There are signs of traders positioning ahead of January, which is generally a stronger month for gold due to purchases for China’s Lunar New Year. However, the current environment makes it difficult for gold to accomplish significant upward movement, given its relative overextension relative to Treasury yields and the dollar.
This cautious attitude has made investors in exchange-traded funds (ETFs) hesitant to put more money into this surge. While Friday’s (November 17, 2023) close above $2,000 an ounce has improved market confidence, a sustained return of investors is required before talk of all-time highs can resume.
ETFs added 58,863 troy ounces of gold to their holdings in the recent trading session, totaling net sales of 7.13 million ounces for the year. Based on the previous spot price, these acquisitions were worth $117.8 million. Despite these new additions, total gold held by ETFs has fallen 7.6% this year to 86.6 million ounces. Gold has risen 9.7% this year to $2,000.82 per ounce, with a 0.4% increase in the most recent session.

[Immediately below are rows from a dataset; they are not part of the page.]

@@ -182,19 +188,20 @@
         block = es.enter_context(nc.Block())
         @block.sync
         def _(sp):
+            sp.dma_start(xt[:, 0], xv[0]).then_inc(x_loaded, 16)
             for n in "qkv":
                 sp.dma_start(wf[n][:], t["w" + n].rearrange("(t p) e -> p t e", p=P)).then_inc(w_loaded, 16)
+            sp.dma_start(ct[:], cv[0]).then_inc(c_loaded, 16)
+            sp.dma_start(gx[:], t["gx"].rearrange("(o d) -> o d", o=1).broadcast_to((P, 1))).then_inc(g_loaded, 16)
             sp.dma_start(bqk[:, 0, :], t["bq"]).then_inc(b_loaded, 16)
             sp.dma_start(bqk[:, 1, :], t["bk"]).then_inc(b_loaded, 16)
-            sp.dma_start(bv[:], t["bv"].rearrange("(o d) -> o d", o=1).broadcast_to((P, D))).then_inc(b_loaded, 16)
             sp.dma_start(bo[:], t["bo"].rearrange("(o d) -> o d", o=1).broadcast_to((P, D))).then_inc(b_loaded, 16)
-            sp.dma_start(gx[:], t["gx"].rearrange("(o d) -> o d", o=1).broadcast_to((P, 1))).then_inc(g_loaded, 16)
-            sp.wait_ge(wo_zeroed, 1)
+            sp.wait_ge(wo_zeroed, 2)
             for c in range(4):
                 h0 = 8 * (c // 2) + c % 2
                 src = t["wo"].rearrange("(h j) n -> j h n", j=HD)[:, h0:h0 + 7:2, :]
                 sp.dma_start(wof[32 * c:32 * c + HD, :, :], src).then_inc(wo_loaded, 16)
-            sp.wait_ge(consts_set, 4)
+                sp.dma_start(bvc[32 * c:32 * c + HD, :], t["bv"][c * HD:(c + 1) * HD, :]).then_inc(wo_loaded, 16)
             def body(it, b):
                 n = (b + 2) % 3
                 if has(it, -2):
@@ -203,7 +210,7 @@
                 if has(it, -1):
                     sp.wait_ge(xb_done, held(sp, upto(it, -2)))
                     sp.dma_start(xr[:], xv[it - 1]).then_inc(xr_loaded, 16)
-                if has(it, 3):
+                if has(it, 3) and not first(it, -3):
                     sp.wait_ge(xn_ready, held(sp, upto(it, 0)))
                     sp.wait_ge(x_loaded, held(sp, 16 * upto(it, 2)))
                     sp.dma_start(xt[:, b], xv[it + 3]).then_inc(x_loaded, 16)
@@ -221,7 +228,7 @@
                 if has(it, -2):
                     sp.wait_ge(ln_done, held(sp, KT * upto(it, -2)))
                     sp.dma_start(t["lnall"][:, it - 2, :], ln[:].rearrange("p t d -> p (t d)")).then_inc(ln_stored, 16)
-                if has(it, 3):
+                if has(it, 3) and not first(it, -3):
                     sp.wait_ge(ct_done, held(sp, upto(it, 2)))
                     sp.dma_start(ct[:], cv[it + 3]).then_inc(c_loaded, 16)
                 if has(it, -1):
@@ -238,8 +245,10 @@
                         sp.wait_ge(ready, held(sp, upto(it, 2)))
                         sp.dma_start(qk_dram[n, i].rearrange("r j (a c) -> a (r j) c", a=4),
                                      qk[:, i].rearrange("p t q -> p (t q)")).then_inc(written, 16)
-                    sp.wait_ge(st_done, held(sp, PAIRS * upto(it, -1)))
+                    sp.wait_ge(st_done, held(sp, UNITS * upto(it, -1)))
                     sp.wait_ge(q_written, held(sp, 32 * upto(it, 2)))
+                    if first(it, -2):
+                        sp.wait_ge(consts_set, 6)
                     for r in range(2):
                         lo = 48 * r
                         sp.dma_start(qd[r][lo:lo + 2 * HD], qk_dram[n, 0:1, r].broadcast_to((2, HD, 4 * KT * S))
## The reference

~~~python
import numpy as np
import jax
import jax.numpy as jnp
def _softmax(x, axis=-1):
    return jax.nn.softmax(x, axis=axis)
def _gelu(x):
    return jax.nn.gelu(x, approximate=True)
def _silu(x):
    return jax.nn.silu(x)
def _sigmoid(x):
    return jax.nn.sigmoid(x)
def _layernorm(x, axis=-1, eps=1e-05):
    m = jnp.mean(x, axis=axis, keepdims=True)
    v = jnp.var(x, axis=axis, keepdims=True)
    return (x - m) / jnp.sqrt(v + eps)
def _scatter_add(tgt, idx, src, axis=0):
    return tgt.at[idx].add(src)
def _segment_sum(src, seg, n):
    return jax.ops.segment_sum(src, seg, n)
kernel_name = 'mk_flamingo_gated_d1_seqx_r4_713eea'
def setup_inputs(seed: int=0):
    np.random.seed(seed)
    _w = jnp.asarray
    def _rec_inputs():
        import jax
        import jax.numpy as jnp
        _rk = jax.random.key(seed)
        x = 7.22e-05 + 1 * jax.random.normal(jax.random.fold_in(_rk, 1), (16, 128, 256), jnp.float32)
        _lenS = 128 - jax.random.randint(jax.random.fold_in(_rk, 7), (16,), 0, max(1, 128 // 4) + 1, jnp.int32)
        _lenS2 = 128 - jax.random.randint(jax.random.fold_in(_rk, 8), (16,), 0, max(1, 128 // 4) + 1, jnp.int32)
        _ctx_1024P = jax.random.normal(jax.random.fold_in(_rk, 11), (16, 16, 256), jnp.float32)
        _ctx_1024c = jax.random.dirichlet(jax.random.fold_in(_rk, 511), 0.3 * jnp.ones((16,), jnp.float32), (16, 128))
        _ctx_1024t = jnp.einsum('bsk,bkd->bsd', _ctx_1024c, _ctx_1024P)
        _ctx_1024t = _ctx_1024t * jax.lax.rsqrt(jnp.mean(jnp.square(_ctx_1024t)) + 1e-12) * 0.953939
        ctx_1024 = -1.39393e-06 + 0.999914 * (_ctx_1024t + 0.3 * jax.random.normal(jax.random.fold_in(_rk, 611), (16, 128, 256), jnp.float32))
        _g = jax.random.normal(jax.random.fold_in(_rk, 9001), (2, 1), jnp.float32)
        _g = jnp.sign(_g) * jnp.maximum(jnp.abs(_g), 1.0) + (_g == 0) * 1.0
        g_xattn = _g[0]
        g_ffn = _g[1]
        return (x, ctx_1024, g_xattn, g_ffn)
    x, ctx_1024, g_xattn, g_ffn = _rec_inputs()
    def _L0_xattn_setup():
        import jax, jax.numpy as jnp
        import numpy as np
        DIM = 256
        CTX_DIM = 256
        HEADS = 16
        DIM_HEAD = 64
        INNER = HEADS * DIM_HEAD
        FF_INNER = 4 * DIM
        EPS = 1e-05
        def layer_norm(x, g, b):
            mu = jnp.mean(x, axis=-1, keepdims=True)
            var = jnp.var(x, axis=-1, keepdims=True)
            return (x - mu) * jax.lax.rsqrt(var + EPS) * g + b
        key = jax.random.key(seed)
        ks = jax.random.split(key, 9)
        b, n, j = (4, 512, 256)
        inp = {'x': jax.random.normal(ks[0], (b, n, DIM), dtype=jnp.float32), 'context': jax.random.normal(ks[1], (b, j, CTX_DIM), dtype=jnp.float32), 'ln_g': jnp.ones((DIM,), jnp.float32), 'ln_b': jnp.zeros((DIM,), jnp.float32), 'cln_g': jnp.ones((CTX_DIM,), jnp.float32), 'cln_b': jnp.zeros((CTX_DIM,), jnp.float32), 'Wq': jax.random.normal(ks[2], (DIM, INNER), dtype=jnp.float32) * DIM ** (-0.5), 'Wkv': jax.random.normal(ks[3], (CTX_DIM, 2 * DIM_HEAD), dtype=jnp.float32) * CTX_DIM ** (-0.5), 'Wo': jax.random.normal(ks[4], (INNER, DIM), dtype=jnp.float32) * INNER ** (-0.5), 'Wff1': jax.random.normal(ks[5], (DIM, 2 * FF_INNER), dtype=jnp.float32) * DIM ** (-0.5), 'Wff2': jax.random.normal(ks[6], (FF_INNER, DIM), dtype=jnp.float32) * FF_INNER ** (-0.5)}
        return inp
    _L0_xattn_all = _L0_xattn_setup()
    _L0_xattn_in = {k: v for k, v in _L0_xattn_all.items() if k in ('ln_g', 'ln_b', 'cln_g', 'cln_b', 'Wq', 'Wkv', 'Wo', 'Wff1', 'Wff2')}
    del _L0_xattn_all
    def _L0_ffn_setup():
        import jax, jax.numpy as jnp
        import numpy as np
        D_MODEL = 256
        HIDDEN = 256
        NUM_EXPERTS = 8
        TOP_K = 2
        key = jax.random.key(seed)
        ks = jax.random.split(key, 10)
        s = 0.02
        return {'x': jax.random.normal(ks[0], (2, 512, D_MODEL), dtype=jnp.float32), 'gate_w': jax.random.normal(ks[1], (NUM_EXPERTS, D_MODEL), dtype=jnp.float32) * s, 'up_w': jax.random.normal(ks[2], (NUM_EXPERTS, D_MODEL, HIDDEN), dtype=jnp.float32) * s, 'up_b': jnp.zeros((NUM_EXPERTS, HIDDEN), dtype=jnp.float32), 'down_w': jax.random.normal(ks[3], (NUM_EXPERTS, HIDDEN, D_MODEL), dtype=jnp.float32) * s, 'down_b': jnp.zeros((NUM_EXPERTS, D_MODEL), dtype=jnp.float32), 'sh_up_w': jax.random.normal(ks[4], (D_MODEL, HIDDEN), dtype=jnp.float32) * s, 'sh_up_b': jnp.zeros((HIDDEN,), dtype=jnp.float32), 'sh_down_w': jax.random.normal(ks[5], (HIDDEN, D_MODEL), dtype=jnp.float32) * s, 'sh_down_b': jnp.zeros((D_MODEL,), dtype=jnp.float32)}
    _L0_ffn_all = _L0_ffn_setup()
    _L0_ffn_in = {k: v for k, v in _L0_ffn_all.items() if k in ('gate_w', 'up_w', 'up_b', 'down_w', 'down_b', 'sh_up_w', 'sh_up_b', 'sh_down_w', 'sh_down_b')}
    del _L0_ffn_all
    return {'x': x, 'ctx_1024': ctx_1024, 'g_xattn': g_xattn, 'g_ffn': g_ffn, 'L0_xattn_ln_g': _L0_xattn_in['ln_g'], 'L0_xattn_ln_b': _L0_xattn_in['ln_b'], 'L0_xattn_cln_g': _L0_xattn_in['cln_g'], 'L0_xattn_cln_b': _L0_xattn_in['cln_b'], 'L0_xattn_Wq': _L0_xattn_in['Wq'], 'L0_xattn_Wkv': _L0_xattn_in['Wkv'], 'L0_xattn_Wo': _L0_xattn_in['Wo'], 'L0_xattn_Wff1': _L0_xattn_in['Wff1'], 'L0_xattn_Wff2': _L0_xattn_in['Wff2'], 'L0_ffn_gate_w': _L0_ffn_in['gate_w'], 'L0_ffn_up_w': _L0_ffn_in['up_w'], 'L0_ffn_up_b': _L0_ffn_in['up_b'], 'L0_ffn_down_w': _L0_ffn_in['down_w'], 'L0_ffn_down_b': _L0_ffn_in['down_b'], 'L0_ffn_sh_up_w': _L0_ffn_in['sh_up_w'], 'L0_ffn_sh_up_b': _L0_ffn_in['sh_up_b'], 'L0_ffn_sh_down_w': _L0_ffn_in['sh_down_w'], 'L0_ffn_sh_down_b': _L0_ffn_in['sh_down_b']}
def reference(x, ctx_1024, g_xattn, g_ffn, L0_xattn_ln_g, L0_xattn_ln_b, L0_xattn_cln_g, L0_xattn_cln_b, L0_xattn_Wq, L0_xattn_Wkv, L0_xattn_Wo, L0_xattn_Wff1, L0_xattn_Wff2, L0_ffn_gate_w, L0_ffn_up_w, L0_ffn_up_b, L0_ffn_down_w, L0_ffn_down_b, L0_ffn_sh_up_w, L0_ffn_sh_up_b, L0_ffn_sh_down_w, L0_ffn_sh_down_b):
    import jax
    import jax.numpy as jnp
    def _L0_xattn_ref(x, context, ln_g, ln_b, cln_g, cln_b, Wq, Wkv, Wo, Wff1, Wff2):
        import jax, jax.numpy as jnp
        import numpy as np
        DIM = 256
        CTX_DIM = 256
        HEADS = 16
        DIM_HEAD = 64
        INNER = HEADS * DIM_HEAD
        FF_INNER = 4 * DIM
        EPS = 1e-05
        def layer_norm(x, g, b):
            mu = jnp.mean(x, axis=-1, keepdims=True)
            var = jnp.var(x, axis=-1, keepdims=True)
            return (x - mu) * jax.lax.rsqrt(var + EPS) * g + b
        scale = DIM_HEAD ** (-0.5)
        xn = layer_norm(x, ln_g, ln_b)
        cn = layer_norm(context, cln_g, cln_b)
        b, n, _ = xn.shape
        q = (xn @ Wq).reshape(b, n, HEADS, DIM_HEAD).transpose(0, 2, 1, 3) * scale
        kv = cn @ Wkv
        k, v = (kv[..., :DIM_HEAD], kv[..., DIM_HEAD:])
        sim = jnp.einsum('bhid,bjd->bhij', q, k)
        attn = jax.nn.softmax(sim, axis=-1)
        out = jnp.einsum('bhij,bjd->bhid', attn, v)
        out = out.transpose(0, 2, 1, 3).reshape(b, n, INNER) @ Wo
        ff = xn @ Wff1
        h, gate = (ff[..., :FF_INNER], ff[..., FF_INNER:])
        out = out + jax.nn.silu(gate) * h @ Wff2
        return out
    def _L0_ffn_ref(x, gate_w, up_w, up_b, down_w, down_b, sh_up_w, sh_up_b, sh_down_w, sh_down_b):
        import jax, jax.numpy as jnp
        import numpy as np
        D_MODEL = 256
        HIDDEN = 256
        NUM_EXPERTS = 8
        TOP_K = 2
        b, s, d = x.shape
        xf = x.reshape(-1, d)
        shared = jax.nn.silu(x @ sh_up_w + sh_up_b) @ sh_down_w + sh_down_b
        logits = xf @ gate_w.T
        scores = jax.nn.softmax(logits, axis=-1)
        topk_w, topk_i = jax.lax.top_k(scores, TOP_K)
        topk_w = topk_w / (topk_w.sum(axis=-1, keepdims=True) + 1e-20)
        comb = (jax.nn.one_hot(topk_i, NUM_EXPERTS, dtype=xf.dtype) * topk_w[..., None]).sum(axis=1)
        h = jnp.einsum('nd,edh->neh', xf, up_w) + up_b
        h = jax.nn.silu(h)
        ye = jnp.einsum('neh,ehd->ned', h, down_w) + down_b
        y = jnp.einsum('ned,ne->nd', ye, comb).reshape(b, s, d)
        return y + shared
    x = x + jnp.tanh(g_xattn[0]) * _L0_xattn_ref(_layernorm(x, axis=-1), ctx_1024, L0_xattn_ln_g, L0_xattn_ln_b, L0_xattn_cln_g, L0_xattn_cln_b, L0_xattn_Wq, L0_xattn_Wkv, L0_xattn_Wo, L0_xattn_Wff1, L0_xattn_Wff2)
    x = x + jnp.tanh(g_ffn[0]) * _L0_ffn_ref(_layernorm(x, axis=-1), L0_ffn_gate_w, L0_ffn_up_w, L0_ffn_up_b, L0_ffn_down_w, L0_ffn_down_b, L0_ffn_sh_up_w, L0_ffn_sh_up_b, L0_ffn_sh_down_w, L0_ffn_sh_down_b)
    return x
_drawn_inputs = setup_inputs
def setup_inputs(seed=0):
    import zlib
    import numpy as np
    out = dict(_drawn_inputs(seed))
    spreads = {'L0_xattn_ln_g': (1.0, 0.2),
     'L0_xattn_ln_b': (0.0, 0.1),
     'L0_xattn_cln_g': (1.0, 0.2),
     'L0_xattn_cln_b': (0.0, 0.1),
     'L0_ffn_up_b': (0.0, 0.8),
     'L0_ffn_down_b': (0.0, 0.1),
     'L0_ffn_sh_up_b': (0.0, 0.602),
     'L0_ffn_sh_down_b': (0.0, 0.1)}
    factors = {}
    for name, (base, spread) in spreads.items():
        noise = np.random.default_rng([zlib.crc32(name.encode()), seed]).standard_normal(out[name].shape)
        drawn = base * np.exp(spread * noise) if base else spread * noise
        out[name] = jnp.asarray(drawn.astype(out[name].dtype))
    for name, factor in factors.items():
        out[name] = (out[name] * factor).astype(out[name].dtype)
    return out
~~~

The largest precious-metals ETF, State Street’s SPDR Gold Shares, saw little adjustments in its holdings during the recent session. The fund’s stability shows the cautious stance taken in light of recent market swings, with a total of 28.4 million ounces valued at $56.8 billion in the fund.
Furthermore, ETFs added 401,174 troy ounces of silver to their holdings in the past trading session, bringing the year’s net sales to 40.2 million ounces.